Create org.apache.spark.sql.sources.DataSourceRegister
in META-INF/services
directory with the following content.
pl.japila.spark.sql.streaming.DemoSinkProvider
Save the file under src/main/resources
in your project.
If you use my beloved build tool sbt to manage the project, use the following build.sbt
.
organization := "pl.japila.spark"
name := "spark-structured-streaming-demo-sink"
version := "0.1"
scalaVersion := "2.11.11"
libraryDependencies += "org.apache.spark" %% "spark-sql" % "2.2.0"
The step depends on what build tool you use to manage the project. Use whatever command you use to create a jar file with the above classes compiled and bundled together.
$ sbt package
[info] Loading settings from plugins.sbt ...
[info] Loading project definition from /Users/jacek/dev/sandbox/spark-structured-streaming-demo-sink/project
[info] Loading settings from build.sbt ...
[info] Set current project to spark-structured-streaming-demo-sink (in build file:/Users/jacek/dev/sandbox/spark-structured-streaming-demo-sink/)
[info] Compiling 1 Scala source to /Users/jacek/dev/sandbox/spark-structured-streaming-demo-sink/target/scala-2.11/classes ...
[info] Done compiling.
[info] Packaging /Users/jacek/dev/sandbox/spark-structured-streaming-demo-sink/target/scala-2.11/spark-structured-streaming-demo-sink_2.11-0.1.jar ...
[info] Done packaging.
[success] Total time: 5 s, completed Sep 12, 2017 9:34:19 AM
The jar with the sink is /Users/jacek/dev/sandbox/spark-structured-streaming-demo-sink/target/scala-2.11/spark-structured-streaming-demo-sink_2.11-0.1.jar
.
The following code reads data from the rate
source and simply outputs the result to our custom DemoSink
.
// Make sure the DemoSink jar is available
$ ls /Users/jacek/dev/sandbox/spark-structured-streaming-demo-sink/target/scala-2.11/spark-structured-streaming-demo-sink_2.11-0.1.jar
/Users/jacek/dev/sandbox/spark-structured-streaming-demo-sink/target/scala-2.11/spark-structured-streaming-demo-sink_2.11-0.1.jar
// "Install" the DemoSink using --jars command-line option
$ ./bin/spark-shell --jars /Users/jacek/dev/sandbox/spark-structured-streaming-custom-sink/target/scala-2.11/spark-structured-streaming-custom-sink_2.11-0.1.jar
scala> spark.version
res0: String = 2.3.0-SNAPSHOT
import org.apache.spark.sql.streaming._
import scala.concurrent.duration._
val sq = spark.
readStream.
format("rate").
load.
writeStream.
format("demo").
option("checkpointLocation", "/tmp/demo-checkpoint").

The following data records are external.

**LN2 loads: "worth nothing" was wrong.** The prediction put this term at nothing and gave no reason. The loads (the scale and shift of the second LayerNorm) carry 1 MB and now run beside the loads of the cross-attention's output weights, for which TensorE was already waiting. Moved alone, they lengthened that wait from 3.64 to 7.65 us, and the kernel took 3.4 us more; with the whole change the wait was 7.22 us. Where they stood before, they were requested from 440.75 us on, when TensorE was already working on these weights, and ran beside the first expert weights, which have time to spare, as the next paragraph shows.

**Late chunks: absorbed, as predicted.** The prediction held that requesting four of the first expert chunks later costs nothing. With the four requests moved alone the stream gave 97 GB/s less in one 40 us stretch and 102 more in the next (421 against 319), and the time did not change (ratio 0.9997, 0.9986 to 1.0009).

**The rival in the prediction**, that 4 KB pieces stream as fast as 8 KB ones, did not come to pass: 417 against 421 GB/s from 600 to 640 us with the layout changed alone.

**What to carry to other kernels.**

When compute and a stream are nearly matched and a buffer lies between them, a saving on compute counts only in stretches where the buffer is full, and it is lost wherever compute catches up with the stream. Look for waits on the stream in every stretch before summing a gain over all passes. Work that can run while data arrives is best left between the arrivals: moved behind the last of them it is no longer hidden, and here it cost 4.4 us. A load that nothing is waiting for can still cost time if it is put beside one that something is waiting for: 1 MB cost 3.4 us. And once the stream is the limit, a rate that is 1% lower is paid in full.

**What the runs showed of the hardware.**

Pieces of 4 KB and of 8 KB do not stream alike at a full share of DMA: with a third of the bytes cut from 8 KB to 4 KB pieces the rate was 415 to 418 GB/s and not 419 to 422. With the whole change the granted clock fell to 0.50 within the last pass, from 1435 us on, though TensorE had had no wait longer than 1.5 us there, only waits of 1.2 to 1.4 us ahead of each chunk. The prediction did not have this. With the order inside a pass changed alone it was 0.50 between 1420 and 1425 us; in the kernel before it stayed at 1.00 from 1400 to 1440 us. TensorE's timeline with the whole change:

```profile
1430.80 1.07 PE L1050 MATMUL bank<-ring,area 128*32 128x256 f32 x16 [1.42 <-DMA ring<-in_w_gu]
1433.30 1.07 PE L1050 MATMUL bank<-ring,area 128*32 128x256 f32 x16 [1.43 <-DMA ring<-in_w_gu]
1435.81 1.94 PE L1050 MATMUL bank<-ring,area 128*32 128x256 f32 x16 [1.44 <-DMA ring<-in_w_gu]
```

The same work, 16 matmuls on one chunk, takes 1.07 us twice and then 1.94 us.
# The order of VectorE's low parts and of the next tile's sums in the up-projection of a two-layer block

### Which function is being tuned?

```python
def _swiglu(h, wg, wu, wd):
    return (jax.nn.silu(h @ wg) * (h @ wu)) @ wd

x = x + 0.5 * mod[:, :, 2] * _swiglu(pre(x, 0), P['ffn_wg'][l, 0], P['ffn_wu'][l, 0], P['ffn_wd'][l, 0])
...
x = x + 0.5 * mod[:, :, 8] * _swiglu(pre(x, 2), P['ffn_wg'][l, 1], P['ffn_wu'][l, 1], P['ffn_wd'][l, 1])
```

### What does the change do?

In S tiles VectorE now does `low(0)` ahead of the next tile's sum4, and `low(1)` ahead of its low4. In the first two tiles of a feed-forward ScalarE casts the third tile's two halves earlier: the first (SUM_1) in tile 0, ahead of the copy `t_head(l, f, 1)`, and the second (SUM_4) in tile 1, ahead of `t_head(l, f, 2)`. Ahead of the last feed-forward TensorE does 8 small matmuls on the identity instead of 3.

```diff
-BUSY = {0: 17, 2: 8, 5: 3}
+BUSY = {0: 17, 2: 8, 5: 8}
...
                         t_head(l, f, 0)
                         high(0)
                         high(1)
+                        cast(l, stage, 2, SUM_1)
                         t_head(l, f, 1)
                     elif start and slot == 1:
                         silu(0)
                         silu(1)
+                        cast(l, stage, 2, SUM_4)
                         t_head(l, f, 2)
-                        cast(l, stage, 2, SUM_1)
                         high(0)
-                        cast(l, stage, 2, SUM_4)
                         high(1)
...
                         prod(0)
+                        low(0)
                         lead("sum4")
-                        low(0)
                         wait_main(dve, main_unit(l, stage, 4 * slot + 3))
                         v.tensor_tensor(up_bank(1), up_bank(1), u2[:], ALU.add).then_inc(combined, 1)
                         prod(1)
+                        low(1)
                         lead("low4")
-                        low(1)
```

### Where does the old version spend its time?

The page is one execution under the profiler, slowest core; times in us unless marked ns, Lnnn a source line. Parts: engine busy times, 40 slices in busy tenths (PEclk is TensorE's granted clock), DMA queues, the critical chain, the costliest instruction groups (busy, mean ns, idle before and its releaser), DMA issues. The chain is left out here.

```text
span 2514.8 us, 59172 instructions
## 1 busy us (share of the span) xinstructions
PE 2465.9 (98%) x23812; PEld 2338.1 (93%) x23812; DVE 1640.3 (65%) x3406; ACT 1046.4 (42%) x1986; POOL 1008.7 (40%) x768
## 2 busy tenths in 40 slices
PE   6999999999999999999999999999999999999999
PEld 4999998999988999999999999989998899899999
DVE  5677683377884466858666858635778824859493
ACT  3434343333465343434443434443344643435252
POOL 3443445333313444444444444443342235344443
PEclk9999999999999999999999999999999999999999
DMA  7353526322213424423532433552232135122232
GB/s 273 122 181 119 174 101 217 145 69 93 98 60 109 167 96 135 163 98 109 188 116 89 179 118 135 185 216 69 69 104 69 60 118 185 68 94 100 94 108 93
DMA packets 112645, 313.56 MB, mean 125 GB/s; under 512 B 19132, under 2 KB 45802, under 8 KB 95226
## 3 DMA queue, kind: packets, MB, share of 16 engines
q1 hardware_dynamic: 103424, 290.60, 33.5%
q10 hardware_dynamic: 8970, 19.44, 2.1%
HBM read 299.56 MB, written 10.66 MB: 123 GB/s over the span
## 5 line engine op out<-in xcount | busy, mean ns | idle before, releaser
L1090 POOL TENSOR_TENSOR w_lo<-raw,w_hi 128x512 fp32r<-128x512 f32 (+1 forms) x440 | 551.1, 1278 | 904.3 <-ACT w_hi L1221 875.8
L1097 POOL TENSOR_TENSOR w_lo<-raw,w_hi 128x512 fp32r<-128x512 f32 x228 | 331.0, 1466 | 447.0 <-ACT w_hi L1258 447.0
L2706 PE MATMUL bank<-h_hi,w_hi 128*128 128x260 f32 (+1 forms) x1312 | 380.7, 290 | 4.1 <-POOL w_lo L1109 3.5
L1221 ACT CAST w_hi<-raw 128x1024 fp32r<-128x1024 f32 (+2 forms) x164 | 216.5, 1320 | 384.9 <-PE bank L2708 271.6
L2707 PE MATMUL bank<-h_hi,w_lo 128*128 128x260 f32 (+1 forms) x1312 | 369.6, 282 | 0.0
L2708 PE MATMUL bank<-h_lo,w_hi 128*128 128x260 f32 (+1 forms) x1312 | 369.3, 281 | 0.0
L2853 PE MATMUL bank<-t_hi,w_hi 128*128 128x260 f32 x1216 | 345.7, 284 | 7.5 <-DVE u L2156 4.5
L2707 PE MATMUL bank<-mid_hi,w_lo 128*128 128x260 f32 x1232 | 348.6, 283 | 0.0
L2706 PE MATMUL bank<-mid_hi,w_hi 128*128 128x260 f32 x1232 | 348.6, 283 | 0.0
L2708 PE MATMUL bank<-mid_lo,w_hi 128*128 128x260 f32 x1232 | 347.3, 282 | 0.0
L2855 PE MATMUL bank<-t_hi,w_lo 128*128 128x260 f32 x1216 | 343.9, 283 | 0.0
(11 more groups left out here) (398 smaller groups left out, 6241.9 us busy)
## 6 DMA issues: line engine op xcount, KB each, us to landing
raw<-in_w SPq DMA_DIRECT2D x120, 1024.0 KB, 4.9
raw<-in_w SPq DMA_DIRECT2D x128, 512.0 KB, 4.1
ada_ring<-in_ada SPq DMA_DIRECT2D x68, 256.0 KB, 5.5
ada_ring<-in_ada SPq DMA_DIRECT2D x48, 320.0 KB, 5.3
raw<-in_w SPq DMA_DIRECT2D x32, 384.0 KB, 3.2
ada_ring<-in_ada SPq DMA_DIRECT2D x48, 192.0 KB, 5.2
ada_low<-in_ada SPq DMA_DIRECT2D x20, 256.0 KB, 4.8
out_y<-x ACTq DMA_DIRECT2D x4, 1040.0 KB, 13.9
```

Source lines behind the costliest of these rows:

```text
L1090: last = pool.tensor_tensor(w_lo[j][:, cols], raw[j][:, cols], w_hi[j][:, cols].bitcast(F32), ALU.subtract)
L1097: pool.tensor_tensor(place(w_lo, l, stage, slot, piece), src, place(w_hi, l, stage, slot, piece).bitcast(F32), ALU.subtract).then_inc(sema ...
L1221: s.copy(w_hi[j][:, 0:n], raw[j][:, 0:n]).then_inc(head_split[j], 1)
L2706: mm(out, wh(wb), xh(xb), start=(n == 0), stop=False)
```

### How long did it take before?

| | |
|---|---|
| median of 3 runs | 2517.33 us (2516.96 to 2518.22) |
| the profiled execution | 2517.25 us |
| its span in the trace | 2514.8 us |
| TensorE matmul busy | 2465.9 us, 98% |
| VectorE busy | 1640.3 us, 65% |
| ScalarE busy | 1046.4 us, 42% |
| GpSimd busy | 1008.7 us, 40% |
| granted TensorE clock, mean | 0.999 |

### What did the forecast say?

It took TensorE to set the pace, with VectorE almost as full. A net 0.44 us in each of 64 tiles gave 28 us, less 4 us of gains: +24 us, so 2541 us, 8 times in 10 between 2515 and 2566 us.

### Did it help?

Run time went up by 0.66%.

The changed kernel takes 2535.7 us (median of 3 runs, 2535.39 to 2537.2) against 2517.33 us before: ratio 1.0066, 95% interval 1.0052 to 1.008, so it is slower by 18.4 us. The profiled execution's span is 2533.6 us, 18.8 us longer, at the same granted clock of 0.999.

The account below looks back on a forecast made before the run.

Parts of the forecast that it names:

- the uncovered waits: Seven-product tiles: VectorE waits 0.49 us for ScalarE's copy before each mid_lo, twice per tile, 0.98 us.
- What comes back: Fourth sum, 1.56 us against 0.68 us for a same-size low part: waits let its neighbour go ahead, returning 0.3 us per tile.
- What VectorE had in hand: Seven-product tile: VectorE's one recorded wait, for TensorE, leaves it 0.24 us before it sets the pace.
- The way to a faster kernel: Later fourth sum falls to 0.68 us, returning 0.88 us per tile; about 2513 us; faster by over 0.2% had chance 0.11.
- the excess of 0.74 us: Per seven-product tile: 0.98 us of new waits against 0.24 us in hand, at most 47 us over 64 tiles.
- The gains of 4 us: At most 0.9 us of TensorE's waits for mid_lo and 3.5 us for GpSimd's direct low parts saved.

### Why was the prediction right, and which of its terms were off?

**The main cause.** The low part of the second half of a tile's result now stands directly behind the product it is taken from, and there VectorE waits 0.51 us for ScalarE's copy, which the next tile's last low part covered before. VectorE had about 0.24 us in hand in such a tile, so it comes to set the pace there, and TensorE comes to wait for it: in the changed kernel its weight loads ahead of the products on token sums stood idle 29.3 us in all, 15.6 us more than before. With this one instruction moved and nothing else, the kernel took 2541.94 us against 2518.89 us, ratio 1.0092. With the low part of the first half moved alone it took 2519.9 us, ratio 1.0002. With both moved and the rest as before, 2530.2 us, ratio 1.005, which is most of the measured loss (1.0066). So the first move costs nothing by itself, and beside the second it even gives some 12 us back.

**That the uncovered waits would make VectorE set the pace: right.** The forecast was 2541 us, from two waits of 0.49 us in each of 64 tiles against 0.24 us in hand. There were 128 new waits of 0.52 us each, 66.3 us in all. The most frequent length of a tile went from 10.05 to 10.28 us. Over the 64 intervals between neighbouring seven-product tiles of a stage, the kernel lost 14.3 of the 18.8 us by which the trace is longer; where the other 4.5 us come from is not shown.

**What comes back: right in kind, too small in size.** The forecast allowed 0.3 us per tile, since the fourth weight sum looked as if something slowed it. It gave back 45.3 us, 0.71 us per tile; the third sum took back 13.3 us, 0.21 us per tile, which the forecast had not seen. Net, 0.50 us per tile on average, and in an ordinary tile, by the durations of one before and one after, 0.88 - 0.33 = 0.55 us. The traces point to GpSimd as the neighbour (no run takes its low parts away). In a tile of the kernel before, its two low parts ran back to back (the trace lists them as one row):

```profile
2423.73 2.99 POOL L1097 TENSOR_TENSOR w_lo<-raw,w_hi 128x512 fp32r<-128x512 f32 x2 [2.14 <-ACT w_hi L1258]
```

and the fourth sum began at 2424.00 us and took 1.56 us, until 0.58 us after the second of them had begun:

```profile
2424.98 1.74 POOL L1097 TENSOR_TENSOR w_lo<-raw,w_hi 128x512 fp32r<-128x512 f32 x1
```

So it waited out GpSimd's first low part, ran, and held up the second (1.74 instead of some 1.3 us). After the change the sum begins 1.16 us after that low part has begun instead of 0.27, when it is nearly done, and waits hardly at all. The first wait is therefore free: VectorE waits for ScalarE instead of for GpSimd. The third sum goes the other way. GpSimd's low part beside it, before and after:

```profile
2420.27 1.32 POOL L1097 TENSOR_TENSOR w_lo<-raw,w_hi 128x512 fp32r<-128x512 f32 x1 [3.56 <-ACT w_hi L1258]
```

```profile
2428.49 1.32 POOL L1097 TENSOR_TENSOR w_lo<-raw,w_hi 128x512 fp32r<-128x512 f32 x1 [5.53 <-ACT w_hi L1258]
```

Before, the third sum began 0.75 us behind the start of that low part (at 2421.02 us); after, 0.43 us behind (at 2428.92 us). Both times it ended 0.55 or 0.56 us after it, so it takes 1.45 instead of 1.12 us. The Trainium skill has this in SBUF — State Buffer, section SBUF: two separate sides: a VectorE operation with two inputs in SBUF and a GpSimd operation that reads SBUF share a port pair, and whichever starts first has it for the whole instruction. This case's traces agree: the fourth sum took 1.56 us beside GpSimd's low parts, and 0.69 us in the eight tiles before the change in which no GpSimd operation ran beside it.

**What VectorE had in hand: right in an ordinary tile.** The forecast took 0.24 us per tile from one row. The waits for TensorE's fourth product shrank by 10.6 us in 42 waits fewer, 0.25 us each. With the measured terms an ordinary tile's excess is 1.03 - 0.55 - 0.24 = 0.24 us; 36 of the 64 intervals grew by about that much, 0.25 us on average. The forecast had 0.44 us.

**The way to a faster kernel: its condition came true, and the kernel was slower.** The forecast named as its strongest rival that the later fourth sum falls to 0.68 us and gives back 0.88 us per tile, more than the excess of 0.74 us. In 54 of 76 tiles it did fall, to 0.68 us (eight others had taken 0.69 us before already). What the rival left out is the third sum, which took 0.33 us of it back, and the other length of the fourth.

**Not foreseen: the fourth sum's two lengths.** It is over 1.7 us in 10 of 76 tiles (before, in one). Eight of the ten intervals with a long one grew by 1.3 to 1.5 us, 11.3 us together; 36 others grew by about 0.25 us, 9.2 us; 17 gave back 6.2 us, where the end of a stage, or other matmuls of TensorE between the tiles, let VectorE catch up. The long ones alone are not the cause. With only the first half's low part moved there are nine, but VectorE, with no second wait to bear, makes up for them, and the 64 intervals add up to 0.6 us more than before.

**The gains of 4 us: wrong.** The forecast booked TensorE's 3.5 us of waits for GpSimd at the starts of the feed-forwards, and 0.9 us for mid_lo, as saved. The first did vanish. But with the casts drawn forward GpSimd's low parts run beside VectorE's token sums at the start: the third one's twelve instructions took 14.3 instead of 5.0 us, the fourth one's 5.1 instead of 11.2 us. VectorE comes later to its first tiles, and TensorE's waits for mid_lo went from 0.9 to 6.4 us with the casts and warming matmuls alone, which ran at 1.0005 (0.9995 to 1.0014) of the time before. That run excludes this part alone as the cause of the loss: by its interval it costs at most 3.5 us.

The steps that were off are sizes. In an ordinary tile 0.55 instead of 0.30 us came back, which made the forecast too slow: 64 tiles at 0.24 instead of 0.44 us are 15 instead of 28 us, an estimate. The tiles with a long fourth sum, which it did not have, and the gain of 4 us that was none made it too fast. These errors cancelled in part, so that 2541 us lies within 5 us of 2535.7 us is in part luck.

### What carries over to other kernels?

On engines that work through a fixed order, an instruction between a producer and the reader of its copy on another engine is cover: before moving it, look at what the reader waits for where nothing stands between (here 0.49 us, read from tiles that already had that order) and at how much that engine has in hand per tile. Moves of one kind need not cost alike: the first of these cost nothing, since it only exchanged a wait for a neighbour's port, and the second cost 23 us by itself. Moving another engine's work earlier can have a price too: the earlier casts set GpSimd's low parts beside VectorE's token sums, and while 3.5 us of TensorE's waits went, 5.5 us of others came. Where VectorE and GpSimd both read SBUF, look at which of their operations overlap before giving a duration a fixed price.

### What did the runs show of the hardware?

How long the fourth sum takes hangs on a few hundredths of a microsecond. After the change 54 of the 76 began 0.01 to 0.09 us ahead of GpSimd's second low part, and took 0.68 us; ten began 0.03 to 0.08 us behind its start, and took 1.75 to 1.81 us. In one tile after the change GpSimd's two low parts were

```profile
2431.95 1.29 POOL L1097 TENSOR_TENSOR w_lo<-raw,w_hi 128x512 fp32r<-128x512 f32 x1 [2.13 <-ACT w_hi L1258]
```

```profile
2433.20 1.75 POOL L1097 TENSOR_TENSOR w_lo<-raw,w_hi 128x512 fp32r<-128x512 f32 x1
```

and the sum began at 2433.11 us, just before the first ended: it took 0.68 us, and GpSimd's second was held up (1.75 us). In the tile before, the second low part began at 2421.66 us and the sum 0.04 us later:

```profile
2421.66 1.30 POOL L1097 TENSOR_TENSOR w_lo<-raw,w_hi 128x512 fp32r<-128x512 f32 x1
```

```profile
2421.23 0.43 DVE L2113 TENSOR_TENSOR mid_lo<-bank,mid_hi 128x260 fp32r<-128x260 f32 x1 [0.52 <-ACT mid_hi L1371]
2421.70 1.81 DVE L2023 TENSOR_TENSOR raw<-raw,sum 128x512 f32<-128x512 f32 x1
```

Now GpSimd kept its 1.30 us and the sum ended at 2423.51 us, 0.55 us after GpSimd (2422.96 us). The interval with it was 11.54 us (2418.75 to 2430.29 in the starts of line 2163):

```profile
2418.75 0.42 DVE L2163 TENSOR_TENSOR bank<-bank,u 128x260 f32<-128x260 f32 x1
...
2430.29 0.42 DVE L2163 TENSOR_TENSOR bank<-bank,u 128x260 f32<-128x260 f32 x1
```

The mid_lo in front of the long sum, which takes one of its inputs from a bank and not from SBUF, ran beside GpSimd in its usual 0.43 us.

trigger(Trigger.ProcessingTime(10.seconds)).
start
// In the end...
scala> sq.stop
17/09/12 09:59:28 INFO StreamExecution: Query [id = 03cd78e3-94e2-439c-9c12-cfed0c996812, runId = 6938af91-9806-4404-965a-5ae7525d5d3f] was stopped
You should find that every trigger (aka batch) results in 3 SQL queries. Why?
The answer lies in what sources and sink a streaming query uses (and differs per streaming query).
In our case, DemoSink collects
the rows from the input DataFrame
and shows
it afterwards. That gives 2 SQL queries (as you can see after executing the following batch queries).
// batch non-streaming query
val data = (0 to 3).toDF("id")
// That gives one SQL query
data.collect
// That gives one SQL query, too
data.show
The remaining query (which is the first among the queries) is executed when you load
the data.
That can be observed easily when you change DemoSink to not "touch" the input data
(in addBatch
) in any way.
override def addBatch(batchId: Long, data: DataFrame): Unit = {
println(s"addBatch($batchId)")
}
Re-run the streaming query (using the new DemoSink
) and use web UI’s SQL tab to see the queries. You should have just one query per batch (and no Spark jobs given nothing is really done in the sink’s addBatch
).